Before me crouched a beautiful girl. Her hands were drooping. And, like
a saint from a shrine, she looked sadly out from her long, fair hair. A
low wail issued from her lips, and she trembled like a sound. There
were tears on her cheek, and a rose-colored pearl on her bosom.
Did I dream?—A snow-white skin: blue, firmament eyes: Golconda locks.
For an instant spell-bound I stood; while with a slow, apprehensive
movement, and still gazing fixedly, the captive gathered more closely
about her a gauze-like robe. Taking one step within, and partially
dropping the curtain of the tent, I so stood, as to have both sight and
speech of Samoa, who tarried without; while the maiden, crouching in
the farther corner of the retreat, was wholly screened from all eyes
but mine.
Crossing my hands before me, I now stood without speaking. For the soul
of me, I could not link this mysterious creature with the tawny
strangers. She seemed of another race. So powerful was this impression,
that unconsciously, I addressed her in my own tongue. She started, and
bending over, listened intently, as if to the first faint echo of
something dimly remembered. Again I spoke, when throwing back her hair,
the maiden looked up with a piercing, bewildered gaze. But her eyes
soon fell, and bending over once more, she resumed her former attitude.
At length she slowly chanted to herself several musical words, unlike
those of the Islanders; but though I knew not what they meant, they
vaguely seemed familiar.
Impatient to learn her story, I now questioned her in Polynesian. But
with much earnestness, she signed me to address her as before. Soon
perceiving, however, that without comprehending the meaning of the
words I employed, she seemed merely touched by something pleasing in
their sound, I once more addressed her in Polynesian; saying that I was
all eagerness to hear her history.
After much hesitation she complied; starting with alarm at every sound
from without; yet all the while deeply regarding me.
Broken as these disclosures were at the time, they are here presented
in the form in which they were afterward more fully narrated.
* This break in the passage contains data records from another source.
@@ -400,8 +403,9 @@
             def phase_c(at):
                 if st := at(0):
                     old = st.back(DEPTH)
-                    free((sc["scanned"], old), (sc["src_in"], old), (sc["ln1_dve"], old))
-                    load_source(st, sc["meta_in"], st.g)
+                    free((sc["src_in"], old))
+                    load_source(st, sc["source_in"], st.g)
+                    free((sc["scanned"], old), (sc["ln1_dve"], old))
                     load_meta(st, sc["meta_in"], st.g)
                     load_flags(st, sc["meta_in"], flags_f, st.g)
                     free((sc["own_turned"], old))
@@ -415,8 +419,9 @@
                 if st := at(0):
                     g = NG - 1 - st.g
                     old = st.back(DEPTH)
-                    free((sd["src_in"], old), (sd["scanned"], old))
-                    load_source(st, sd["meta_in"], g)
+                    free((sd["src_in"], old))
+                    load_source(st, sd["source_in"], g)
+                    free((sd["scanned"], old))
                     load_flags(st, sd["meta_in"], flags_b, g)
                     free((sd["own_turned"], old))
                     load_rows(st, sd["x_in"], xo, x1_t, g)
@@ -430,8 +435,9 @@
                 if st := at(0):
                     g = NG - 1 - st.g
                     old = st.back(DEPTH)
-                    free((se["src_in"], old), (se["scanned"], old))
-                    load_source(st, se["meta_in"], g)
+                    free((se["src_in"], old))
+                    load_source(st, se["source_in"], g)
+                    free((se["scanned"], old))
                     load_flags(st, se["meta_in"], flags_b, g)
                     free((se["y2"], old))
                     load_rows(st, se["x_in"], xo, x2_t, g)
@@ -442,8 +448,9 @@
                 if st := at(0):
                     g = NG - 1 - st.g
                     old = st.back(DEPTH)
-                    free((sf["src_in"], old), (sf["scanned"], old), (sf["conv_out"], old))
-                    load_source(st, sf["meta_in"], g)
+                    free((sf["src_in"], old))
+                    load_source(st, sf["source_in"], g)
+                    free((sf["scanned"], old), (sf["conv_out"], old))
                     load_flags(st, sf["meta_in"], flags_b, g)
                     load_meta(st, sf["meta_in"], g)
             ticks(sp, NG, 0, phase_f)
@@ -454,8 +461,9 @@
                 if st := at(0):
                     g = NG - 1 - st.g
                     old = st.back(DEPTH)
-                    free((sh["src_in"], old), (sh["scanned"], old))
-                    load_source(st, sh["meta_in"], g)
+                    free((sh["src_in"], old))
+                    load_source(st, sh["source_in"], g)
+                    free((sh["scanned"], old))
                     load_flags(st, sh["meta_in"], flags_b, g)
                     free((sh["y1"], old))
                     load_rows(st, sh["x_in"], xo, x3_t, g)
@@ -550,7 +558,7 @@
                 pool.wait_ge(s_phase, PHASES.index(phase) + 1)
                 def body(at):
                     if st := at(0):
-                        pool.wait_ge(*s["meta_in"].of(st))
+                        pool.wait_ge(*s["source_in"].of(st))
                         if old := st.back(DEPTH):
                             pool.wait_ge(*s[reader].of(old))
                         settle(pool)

So unearthly was the story, that at first I little comprehended it; and
was almost persuaded that the luckless maiden was some beautiful
maniac.
She declared herself more than mortal, a maiden from Oroolia, the
Island of Delights, somewhere in the paradisiacal archipelago of the
Polynesians. To this isle, while yet an infant, by some mystical power,
she had been spirited from Amma, the place of her nativity. Her name
was Yillah. And hardly had the waters of Oroolia washed white her olive
skin, and tinged her hair with gold, when one day strolling in the
woodlands, she was snared in the tendrils of a vine. Drawing her into
its bowers, it gently transformed her into one of its blossoms, leaving
her conscious soul folded up in the transparent petals.
Here hung Yillah in a trance, the world without all tinged with the
rosy hue of her prison. At length when her spirit was about to burst
forth in the opening flower, the blossom was snapped from its stem; and
borne by a soft wind to the sea; where it fell into the opening valve
of a shell; which in good time was cast upon the beach of the Island of
Amma.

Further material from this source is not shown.